## EXERCISE
From the records below, transcribe only the lines running from the one with "- New DRAM tiles" through the one with "to (g+2,1) and". Keep both of those end lines.

[Dataset items]

=====

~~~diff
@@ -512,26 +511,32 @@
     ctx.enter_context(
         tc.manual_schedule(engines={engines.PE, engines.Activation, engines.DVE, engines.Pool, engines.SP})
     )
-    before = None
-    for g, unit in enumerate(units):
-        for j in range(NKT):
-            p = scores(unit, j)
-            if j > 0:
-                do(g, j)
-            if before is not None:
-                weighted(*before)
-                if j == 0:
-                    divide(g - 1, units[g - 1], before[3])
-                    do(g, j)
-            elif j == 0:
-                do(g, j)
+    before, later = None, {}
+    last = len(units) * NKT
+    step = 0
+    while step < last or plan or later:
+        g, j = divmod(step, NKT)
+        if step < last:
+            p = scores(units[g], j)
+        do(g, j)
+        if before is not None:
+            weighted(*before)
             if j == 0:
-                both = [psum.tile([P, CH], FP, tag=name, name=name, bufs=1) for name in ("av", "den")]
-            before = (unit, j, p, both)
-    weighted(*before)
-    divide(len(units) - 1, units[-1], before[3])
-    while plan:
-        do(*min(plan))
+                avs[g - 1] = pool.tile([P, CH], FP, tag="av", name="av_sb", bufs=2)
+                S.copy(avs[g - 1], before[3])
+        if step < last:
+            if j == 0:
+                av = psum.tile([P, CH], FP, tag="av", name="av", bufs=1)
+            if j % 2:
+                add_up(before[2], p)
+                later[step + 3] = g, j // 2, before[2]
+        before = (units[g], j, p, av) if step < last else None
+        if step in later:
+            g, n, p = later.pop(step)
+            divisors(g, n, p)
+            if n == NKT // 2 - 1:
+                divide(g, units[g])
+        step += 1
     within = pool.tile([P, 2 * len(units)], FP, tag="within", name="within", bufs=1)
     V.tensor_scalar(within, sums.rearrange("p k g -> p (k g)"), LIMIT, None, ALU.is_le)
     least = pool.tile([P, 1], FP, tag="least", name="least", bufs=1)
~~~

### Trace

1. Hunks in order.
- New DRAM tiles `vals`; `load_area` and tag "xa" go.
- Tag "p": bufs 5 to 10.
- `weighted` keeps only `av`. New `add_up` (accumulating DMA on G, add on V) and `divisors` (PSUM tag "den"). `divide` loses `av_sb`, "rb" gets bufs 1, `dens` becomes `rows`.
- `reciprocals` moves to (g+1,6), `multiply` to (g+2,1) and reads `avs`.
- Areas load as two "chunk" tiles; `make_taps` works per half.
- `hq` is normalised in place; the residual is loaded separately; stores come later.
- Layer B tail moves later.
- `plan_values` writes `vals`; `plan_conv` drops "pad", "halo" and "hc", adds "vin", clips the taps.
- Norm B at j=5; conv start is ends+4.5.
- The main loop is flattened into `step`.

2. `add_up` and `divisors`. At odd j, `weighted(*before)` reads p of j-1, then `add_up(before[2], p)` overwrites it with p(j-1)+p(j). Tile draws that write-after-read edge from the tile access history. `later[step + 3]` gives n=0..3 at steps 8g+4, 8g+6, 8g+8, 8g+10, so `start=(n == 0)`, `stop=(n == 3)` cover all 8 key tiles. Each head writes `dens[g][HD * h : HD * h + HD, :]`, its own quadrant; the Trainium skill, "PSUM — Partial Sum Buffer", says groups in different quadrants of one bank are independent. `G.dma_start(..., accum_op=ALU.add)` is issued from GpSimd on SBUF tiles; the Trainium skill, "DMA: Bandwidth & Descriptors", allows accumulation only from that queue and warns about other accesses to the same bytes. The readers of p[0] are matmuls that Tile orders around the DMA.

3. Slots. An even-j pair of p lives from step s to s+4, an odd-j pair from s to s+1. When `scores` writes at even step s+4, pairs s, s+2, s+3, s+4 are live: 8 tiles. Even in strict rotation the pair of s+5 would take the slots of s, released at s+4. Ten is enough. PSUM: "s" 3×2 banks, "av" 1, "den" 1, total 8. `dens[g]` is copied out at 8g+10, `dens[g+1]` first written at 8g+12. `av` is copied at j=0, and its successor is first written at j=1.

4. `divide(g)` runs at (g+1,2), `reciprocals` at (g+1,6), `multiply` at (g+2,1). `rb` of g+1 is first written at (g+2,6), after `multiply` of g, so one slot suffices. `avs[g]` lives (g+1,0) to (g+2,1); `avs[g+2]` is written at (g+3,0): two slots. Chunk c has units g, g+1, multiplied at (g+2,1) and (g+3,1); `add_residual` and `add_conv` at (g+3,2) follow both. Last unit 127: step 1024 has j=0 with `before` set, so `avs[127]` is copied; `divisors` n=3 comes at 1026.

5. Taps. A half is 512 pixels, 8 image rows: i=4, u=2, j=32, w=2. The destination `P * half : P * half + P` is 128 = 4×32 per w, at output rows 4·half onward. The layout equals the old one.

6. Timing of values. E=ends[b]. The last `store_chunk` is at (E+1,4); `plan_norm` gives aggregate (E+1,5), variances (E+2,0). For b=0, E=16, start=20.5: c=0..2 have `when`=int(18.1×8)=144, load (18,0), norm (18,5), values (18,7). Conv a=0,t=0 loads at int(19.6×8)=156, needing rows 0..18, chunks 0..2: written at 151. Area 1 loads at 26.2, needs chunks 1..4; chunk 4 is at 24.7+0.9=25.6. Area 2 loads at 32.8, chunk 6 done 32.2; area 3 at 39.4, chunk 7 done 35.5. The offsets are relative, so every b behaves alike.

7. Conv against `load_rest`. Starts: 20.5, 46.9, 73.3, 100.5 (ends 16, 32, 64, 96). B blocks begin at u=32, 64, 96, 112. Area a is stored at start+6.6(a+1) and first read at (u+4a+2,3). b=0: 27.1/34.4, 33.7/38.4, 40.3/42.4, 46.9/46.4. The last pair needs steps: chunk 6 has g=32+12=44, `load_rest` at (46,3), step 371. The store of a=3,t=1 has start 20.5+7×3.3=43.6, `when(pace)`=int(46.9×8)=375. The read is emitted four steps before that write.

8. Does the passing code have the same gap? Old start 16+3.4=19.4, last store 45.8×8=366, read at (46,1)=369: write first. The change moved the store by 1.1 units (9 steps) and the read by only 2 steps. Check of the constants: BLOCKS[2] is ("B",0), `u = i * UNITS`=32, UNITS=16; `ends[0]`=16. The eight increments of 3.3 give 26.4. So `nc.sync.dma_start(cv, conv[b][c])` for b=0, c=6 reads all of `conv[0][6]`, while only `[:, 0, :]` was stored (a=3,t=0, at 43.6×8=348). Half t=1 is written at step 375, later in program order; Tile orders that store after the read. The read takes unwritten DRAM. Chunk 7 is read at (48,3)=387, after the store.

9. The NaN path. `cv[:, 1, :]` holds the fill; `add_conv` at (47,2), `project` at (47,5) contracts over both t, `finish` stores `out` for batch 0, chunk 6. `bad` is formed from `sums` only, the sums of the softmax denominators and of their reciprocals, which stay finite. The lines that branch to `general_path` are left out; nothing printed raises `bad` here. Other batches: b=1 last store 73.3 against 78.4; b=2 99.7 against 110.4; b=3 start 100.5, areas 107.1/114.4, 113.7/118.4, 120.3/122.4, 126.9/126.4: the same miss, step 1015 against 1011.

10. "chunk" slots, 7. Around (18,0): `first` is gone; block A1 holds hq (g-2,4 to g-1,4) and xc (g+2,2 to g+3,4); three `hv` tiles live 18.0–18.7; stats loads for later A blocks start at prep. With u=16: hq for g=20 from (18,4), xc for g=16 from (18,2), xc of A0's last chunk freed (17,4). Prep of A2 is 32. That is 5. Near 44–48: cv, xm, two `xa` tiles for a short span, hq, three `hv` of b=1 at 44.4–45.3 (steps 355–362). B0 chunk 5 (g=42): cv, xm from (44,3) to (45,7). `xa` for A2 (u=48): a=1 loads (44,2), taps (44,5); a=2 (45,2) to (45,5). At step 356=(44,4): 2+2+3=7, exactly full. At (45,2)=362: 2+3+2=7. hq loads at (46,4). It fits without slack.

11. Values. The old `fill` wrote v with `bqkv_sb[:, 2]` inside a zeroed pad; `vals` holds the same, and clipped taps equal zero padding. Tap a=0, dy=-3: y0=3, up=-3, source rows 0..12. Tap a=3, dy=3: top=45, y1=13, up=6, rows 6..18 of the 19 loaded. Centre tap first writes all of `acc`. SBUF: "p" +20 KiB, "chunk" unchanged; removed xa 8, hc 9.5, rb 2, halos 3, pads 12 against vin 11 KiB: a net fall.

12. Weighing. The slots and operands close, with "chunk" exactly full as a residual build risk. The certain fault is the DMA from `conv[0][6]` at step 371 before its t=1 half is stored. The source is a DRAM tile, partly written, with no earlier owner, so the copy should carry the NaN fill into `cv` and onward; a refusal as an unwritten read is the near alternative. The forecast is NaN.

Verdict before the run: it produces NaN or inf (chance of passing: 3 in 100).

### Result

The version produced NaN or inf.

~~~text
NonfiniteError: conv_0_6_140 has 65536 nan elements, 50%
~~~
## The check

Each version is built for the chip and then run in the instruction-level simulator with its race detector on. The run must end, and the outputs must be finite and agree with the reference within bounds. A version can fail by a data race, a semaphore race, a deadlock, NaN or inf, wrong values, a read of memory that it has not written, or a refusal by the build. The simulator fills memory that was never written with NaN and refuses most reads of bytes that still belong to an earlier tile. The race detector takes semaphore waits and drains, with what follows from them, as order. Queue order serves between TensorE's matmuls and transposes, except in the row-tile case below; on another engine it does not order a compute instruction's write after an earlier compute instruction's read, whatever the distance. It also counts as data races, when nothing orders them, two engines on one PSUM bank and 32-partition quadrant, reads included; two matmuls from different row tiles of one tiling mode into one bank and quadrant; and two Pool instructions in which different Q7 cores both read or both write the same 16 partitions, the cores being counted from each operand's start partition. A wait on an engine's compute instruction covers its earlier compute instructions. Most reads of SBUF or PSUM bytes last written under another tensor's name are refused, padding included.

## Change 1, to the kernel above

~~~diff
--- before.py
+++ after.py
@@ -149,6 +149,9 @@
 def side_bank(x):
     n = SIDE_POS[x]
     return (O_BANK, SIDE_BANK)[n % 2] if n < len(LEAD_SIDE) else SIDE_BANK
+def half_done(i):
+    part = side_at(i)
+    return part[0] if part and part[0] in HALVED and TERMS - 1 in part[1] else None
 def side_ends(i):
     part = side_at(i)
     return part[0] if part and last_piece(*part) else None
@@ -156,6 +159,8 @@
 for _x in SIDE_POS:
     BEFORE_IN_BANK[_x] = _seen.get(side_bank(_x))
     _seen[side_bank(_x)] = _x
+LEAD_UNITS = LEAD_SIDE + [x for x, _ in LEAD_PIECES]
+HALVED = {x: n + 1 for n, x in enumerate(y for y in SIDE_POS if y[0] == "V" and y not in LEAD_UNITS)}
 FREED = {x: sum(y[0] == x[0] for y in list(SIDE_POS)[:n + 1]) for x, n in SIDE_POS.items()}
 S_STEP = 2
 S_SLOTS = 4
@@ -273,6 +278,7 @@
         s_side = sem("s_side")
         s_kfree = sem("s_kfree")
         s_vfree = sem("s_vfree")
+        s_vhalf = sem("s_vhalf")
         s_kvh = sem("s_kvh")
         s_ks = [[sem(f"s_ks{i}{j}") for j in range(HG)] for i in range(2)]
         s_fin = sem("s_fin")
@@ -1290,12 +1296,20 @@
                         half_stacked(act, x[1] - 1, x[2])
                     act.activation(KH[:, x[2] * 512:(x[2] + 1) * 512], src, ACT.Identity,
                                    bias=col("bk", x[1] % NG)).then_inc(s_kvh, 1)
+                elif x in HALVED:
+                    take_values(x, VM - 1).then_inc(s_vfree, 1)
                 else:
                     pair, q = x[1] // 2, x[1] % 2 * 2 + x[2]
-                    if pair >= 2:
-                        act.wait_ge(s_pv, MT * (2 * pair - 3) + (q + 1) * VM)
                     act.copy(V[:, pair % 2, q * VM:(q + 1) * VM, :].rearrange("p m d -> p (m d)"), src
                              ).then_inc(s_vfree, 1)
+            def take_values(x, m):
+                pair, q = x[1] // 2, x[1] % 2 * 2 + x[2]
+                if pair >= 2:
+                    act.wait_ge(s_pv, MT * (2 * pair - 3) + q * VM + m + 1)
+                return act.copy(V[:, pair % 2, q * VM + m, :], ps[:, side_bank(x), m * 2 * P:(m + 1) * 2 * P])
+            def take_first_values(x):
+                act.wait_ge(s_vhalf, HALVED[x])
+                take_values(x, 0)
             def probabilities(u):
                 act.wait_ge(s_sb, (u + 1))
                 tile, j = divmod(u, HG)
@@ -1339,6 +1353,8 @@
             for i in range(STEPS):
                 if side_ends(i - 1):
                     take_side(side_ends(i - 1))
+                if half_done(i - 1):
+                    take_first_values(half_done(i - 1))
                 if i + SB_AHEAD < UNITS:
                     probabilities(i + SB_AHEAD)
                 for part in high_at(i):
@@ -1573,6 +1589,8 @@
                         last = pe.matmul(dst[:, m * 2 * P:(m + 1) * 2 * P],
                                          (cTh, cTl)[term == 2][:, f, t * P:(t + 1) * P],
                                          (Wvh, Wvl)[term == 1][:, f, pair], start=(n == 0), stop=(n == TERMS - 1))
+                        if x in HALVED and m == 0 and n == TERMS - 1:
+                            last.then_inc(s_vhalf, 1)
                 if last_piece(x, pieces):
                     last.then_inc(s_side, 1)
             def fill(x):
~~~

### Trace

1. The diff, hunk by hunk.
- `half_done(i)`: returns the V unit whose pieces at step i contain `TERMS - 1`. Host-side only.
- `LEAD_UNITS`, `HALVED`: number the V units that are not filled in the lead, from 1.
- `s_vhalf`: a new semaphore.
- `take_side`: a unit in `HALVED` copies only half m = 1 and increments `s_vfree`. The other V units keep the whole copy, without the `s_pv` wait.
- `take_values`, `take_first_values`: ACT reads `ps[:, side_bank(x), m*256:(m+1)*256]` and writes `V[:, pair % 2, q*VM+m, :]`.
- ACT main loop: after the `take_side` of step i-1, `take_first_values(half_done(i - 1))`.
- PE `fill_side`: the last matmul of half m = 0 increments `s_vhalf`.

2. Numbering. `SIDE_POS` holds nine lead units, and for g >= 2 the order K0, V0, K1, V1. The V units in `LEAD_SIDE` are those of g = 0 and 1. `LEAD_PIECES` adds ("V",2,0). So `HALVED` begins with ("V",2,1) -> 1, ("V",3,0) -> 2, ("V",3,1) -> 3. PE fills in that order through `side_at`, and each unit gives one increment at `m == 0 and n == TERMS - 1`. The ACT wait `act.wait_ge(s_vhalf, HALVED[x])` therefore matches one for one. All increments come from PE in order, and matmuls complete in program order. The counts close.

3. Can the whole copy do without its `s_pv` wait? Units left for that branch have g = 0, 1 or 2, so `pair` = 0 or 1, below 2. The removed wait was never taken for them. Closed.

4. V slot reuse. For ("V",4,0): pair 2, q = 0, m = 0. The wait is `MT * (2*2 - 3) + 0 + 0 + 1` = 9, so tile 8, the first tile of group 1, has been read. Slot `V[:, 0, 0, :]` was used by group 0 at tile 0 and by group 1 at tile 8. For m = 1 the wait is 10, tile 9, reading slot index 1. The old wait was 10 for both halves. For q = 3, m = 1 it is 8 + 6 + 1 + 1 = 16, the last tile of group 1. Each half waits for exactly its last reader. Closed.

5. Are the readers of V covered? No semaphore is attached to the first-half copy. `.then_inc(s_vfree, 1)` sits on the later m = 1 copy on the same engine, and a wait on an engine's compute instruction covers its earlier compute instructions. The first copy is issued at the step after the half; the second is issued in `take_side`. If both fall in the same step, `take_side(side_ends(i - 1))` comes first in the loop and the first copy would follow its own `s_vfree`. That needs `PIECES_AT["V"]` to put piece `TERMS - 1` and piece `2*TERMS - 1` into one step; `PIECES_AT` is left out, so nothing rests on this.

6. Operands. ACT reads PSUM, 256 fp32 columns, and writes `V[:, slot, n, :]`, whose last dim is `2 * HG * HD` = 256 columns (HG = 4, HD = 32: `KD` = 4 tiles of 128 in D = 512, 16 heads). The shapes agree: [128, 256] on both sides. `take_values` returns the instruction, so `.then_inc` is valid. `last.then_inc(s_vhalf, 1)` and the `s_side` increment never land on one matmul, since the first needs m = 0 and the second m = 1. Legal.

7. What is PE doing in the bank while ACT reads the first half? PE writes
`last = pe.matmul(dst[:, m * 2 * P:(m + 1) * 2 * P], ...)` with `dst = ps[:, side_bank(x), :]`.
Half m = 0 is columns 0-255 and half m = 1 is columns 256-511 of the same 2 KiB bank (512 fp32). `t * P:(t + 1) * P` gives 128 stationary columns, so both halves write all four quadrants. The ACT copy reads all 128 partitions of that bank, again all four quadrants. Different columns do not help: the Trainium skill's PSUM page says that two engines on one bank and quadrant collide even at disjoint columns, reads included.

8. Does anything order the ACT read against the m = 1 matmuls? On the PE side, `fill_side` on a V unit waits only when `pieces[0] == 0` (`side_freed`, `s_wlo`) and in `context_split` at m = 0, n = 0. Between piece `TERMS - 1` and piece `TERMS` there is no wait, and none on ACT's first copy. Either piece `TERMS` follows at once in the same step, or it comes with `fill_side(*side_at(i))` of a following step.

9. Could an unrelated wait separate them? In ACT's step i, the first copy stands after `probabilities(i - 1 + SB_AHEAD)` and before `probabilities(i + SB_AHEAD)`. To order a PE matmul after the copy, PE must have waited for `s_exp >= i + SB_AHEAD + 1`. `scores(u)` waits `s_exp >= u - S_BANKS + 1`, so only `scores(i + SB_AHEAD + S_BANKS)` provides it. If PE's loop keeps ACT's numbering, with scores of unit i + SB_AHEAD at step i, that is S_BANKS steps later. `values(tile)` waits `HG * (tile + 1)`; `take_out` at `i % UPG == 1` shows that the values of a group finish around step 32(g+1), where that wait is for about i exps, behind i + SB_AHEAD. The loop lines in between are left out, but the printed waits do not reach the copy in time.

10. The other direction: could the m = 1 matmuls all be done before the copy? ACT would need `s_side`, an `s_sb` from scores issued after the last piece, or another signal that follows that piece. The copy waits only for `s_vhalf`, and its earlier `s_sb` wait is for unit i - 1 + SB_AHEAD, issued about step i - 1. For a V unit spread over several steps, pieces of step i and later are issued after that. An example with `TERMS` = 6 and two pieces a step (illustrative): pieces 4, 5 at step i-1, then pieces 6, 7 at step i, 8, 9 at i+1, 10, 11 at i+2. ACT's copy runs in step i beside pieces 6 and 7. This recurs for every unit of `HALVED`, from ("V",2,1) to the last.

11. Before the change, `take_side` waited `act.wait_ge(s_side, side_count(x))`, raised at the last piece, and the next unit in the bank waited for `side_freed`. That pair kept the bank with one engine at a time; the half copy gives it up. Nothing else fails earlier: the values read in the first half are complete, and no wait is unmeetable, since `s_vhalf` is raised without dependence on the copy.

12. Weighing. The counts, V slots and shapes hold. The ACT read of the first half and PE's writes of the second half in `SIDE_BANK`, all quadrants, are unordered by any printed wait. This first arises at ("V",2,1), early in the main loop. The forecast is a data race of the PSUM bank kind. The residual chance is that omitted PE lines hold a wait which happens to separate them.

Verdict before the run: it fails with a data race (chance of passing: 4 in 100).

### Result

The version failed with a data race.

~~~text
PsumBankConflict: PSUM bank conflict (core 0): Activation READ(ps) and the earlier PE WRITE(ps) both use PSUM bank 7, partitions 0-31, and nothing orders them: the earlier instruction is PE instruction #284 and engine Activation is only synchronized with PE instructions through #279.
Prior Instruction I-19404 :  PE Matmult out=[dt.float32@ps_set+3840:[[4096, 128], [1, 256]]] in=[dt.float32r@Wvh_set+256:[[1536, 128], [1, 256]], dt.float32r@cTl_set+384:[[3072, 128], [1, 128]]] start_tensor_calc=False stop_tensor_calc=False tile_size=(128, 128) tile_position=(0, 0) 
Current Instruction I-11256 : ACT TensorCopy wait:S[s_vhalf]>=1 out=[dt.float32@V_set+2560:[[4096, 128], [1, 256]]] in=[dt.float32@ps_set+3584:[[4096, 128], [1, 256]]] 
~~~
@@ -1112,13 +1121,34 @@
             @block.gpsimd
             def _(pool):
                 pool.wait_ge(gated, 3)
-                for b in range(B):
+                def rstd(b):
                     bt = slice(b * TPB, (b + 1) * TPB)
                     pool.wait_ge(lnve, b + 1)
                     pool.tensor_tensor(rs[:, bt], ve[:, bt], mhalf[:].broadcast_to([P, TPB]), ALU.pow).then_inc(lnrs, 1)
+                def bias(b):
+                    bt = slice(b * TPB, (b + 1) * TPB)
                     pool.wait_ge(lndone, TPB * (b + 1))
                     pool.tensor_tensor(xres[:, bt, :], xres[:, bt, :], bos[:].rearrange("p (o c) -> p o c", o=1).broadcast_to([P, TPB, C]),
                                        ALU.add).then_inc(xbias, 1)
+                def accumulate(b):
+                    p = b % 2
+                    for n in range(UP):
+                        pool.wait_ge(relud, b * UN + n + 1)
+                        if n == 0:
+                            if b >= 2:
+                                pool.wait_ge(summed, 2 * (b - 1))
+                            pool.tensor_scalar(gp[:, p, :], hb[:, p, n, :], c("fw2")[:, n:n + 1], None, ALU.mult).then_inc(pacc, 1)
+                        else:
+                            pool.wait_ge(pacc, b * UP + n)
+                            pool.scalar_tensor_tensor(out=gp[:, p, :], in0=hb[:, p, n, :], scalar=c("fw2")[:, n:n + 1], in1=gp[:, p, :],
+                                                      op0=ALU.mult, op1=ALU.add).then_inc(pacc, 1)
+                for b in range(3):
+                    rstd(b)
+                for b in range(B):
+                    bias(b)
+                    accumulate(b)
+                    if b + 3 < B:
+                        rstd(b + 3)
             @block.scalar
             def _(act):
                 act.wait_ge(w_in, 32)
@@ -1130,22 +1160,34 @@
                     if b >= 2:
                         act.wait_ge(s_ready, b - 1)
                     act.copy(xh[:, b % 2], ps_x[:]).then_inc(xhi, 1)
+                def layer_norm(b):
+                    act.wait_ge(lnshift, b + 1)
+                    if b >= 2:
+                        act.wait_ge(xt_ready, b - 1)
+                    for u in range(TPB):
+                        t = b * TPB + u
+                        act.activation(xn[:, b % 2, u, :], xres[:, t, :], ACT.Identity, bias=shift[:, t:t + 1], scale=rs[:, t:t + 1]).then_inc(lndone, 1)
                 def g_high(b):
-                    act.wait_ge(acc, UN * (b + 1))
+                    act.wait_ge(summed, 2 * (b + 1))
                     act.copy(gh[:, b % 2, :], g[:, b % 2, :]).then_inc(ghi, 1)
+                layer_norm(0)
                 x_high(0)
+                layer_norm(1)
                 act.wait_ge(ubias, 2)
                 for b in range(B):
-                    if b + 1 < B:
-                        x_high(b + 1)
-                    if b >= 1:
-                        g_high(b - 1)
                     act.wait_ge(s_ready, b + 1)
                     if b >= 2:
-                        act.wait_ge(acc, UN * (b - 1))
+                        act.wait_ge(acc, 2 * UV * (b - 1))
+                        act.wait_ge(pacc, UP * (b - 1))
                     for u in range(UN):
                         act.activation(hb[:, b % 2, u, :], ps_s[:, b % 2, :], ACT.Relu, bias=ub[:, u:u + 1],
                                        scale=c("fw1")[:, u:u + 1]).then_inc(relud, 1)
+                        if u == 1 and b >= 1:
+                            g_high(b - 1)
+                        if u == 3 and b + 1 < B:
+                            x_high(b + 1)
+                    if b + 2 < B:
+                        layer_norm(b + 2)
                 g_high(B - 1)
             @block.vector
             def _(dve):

=====

## RESPONSE FOR THIS EXERCISE
- New DRAM tiles `vals`; `load_area` and tag "xa" go.
- Tag "p": bufs 5 to 10.
- `weighted` keeps only `av`. New `add_up` (accumulating DMA on G, add on V) and `divisors` (PSUM tag "den"). `divide` loses `av_sb`, "rb" gets bufs 1, `dens` becomes `rows`.
- `reciprocals` moves to (g+1,6), `multiply` to (g+2,1) and reads `avs`.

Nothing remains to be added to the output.